All of these influence how much concurrency you get from a database, but none should break transaction semantics (barring IO errors).
(23) By anonymous on 2024-06-13 11:47:20 in reply to 22.2 [link] [source]
The thing is that locking is an implementation detail.
Sure.
Point is to actually explains the (minimum) guarantees and tradeoffs of the different transaction modes in ways the current documentation does not. Your explanation paragraph does do so, it's great.
(3) By anonymous on 2023-06-21 16:02:06 in reply to 1 [link] [source]
You need to install your own busy handler callback so you can tell whether or not sleeping was attempted.
(8) By anonymous on 2023-06-21 18:00:45 in reply to 3 [link] [source]
Thanks, this is very helpful! I've got some hacked up test code that can detect the difference between a forced deadlock and busy wait.
(16) By Donal Fellows (dkfellows) on 2023-06-22 08:59:44 in reply to 1 [link] [source]
In the case where you have a reader that only reads and a writer that only writes (i.e., no transaction upgrading; reading within the write is fine) then a timeout is entirely sufficient provided that all write transactions are kept as short as possible.
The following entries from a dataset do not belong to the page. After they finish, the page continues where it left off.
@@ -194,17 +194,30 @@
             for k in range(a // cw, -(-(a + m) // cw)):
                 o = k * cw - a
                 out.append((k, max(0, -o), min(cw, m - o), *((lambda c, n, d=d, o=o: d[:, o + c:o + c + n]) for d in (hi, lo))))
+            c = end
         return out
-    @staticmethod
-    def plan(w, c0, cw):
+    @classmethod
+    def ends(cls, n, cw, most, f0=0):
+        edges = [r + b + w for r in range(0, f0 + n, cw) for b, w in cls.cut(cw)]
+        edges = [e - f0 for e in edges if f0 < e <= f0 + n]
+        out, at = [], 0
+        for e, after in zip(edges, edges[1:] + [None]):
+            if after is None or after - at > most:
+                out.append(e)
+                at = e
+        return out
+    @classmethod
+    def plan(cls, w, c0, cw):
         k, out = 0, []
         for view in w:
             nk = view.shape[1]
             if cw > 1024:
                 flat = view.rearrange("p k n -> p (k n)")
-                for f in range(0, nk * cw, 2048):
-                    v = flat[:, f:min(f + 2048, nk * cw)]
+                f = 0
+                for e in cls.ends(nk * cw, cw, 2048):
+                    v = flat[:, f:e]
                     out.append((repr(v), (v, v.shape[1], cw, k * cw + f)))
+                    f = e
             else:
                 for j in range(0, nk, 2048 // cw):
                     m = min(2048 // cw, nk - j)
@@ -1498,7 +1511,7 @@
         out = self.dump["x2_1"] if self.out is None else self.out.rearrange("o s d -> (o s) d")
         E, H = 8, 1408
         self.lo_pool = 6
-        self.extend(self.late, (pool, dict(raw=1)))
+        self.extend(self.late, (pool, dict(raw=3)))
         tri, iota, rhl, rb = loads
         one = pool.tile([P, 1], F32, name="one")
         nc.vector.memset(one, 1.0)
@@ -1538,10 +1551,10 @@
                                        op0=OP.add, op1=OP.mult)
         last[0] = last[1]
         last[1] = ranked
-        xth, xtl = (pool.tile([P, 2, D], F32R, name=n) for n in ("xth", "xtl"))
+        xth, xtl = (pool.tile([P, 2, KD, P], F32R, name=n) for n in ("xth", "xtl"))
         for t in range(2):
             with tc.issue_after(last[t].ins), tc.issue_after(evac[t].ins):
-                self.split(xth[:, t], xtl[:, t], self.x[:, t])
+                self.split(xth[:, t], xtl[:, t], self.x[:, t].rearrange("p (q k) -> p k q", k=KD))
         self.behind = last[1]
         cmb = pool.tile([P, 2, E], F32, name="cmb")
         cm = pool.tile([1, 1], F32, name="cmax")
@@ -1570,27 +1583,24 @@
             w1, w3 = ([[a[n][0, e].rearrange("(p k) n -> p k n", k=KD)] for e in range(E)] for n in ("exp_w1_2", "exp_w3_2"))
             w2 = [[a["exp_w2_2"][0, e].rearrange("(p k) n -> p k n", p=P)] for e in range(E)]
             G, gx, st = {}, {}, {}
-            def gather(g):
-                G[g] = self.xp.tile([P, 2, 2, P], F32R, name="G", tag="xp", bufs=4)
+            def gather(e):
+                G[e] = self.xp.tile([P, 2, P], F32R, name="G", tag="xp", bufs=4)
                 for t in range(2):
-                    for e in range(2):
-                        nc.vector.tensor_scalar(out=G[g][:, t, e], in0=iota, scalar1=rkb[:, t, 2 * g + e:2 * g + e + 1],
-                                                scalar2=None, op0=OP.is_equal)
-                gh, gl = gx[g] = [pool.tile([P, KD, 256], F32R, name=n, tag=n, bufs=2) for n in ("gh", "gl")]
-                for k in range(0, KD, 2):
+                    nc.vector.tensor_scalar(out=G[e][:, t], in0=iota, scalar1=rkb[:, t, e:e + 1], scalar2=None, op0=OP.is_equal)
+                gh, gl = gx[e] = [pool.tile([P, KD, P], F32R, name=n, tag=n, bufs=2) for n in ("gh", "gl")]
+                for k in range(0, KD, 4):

Assuming a sensible timeout length, of course (I'd guess something like 10 times the average write transaction time would be enough). SQLite is not optimized for write-heavy loads from more than one connection; if you're doing that, you don't want more than a single writer (and might disable syncs for most of the time; that's a totally different part of optimisation).
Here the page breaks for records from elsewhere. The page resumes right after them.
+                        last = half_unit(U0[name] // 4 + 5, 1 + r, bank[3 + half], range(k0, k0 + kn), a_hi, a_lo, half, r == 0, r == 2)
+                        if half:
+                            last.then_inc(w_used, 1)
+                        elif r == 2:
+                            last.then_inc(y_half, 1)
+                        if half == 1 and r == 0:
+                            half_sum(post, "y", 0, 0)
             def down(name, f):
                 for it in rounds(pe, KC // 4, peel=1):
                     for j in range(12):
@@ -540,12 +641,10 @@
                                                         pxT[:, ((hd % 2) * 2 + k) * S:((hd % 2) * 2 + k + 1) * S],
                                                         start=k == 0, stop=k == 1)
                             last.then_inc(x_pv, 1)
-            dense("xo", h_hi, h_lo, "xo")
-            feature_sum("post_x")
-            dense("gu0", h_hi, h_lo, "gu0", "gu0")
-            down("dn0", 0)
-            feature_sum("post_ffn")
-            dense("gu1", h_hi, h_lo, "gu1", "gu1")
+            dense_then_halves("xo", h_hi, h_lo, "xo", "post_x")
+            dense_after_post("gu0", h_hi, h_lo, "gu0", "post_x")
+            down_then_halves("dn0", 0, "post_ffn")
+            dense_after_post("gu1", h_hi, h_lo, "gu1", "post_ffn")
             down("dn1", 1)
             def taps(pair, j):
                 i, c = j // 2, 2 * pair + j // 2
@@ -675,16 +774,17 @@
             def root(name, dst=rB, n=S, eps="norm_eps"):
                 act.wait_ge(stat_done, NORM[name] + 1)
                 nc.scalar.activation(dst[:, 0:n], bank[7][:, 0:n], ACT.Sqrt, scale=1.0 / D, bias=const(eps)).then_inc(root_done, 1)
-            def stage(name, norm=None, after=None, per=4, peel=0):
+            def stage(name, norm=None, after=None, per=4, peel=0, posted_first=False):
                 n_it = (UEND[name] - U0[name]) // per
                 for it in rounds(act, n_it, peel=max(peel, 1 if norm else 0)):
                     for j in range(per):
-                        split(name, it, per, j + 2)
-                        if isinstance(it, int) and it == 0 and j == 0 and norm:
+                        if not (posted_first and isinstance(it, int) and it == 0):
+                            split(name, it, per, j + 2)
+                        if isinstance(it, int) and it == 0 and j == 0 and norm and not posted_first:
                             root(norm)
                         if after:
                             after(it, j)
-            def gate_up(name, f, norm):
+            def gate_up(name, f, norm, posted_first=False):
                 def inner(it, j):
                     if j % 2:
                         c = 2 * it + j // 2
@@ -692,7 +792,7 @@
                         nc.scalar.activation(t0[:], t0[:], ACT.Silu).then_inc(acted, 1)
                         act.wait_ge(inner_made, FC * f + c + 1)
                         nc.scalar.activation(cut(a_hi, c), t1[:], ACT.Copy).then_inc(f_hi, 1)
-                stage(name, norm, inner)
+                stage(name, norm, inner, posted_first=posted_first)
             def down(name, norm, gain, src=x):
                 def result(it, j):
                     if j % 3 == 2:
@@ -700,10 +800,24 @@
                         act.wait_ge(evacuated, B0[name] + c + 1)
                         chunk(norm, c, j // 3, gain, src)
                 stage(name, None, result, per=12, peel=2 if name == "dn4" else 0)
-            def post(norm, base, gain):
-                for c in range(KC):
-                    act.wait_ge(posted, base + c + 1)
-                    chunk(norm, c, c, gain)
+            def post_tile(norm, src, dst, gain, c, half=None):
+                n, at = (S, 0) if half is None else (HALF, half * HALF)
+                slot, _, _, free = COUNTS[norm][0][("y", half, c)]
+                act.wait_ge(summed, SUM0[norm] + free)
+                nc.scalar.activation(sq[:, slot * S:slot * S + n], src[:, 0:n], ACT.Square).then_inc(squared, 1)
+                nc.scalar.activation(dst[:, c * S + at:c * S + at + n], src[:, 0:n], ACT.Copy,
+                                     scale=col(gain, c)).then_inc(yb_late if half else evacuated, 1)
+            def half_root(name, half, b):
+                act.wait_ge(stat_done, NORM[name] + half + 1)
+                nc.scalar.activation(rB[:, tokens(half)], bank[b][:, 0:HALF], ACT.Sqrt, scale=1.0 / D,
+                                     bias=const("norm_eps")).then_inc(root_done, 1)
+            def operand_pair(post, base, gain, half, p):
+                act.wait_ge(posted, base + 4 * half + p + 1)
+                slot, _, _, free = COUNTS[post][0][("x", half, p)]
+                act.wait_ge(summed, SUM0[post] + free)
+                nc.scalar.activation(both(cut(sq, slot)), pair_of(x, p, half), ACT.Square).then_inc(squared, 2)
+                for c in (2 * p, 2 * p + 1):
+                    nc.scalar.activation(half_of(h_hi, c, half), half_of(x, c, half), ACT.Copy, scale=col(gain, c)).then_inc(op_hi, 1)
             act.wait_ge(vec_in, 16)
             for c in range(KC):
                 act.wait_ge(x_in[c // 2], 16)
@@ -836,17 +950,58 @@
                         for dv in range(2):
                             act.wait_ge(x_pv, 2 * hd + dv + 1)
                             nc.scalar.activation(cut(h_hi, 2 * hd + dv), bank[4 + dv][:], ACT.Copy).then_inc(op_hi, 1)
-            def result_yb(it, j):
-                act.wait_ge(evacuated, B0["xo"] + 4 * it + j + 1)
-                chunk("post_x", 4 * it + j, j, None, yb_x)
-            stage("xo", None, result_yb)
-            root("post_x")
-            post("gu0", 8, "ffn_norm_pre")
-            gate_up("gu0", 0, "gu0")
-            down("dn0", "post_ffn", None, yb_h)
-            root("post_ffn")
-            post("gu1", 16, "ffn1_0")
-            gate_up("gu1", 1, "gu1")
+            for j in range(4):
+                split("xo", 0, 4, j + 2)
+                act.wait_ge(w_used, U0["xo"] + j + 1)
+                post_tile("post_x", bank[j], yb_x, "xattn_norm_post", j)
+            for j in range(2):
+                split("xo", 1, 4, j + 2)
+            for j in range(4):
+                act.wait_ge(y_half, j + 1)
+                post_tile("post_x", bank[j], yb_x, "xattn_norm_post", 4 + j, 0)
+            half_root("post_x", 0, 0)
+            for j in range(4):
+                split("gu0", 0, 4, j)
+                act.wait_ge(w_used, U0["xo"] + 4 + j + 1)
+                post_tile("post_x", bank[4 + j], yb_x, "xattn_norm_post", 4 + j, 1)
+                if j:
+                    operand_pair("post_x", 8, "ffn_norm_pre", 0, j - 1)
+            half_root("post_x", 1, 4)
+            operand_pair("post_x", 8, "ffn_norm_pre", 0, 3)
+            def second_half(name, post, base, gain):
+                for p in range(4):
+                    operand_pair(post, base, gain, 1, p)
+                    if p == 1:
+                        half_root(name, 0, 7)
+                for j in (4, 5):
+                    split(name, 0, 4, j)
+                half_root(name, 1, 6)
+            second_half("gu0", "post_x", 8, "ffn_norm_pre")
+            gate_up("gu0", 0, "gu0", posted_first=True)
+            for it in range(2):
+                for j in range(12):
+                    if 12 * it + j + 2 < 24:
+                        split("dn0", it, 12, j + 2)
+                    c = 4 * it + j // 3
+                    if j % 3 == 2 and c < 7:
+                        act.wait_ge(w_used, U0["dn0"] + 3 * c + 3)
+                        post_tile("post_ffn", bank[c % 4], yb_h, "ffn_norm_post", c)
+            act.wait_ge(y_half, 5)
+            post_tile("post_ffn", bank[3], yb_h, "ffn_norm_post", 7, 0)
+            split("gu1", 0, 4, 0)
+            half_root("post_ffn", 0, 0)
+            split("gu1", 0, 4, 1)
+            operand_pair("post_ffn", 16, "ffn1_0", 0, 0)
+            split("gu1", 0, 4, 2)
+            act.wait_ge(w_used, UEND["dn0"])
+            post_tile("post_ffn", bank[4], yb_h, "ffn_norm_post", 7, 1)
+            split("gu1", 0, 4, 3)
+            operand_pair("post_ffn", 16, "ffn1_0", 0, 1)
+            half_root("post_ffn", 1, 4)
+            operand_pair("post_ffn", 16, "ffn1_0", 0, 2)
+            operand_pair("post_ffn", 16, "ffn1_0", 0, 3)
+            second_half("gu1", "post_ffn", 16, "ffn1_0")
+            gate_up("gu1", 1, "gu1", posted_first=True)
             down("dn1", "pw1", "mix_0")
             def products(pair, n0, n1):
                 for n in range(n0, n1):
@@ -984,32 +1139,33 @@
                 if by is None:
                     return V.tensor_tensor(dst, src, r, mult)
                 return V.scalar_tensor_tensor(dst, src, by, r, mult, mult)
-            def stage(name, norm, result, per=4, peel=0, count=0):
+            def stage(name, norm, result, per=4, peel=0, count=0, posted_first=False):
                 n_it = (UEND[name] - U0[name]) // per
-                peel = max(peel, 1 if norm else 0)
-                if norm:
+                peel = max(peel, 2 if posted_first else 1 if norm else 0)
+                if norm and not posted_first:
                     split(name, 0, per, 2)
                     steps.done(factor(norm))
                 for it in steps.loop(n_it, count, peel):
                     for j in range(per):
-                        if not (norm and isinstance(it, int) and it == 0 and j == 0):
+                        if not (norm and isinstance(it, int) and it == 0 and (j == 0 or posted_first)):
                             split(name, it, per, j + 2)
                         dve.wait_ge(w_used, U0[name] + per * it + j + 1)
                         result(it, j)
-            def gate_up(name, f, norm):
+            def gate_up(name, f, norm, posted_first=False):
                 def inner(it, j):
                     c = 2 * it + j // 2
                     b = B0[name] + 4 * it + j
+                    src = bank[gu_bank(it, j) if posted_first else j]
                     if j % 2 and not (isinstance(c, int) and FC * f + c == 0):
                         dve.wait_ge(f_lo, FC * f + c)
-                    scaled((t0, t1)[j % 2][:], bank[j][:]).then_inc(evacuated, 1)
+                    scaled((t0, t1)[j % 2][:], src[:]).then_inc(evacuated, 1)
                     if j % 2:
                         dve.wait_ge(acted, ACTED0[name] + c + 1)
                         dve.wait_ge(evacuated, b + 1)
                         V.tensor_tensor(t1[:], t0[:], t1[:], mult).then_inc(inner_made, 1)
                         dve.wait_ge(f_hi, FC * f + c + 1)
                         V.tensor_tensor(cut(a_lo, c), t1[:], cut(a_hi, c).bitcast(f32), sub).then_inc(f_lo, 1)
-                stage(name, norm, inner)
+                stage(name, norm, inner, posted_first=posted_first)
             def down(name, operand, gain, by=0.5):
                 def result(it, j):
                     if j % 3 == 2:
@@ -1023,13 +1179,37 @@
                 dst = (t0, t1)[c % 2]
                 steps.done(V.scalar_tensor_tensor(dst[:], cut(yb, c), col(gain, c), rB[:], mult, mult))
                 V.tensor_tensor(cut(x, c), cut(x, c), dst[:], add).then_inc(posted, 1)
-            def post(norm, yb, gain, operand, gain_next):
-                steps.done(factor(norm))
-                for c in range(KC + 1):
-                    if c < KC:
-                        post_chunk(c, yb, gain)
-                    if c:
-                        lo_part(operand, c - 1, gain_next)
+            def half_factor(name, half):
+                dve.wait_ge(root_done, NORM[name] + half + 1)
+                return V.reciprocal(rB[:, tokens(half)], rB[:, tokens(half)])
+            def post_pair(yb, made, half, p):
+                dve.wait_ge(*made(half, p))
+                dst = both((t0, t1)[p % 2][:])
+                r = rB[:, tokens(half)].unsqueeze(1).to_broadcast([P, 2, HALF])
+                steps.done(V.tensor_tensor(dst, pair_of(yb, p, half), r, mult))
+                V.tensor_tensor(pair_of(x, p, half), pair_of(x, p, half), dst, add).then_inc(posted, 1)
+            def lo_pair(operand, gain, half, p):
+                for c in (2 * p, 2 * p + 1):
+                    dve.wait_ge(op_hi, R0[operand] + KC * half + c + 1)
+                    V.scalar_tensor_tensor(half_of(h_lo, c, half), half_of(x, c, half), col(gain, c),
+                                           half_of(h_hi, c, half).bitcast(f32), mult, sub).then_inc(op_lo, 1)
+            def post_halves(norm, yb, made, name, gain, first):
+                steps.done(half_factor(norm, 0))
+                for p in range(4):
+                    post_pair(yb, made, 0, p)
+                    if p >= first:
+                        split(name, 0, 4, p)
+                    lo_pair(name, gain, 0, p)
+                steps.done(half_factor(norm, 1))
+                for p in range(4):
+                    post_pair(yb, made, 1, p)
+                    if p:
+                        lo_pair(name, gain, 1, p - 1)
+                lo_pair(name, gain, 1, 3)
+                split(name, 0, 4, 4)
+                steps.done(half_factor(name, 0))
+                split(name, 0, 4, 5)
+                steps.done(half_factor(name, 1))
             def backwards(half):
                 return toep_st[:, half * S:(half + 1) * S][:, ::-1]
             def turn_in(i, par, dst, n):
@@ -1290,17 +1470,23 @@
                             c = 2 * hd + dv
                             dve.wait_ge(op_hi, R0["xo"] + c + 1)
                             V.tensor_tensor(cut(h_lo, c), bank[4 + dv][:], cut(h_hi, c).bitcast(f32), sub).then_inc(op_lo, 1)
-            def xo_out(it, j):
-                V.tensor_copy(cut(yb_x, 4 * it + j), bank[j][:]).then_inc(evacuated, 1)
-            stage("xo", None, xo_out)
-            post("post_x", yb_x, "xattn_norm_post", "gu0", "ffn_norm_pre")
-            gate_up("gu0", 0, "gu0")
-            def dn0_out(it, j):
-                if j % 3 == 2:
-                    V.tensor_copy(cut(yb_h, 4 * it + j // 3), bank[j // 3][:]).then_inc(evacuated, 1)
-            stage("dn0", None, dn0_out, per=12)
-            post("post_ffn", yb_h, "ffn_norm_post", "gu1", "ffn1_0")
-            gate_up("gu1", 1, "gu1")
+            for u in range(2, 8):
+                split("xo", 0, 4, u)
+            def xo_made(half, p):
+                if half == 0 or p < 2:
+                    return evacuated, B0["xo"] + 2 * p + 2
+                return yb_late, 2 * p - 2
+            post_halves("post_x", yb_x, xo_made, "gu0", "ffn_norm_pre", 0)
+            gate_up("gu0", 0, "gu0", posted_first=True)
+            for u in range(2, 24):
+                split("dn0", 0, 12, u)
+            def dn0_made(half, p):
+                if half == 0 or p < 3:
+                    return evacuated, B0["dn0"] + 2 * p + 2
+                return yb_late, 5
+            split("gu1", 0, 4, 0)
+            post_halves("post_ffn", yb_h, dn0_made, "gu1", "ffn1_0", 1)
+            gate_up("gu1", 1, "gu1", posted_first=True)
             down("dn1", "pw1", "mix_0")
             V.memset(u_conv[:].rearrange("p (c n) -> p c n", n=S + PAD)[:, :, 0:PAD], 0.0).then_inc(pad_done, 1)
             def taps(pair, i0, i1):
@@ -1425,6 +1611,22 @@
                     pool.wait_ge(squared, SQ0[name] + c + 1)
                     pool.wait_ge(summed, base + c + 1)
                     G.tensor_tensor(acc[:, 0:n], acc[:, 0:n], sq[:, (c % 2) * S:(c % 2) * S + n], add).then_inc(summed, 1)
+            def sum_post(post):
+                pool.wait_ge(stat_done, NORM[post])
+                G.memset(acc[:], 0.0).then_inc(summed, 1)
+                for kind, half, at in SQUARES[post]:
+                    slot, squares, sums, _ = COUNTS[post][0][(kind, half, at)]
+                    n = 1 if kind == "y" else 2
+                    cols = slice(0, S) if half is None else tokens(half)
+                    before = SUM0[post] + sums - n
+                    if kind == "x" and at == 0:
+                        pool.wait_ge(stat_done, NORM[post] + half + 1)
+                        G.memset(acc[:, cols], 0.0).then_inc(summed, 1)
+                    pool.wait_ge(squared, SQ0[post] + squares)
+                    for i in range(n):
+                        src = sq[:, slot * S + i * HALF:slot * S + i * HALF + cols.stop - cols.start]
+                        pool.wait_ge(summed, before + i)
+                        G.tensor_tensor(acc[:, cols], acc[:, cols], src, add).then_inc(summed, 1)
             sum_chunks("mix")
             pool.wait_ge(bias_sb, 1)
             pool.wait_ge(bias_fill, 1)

The cause of actual deadlocks is when you have two (or more) connections that both want to upgrade their current shared (read) transactions to exclusive (write) transactions at the same time, as each will wait indefinitely for the other to release its shared transaction; I think there's a timeout but it isn't one you want to hit as it is really mystifying when you hit it. This is why upgrading transactions is so dangerous. The workaround I've found is to only ever do activity that may write within the scope of an exclusive transaction and never to allow them to occur without having explicitly started a transaction (rules that I enforce in my wrapper around SQLite); with them in place I don't see any deadlocks, even when I'm hitting the DB pretty hard with a parallel workload with many small writes (a parallelized test suite I can't meaningfully share because of other non-trivial dependencies). Avoiding this requires understanding the detail of your queries in any code that may write to the DB.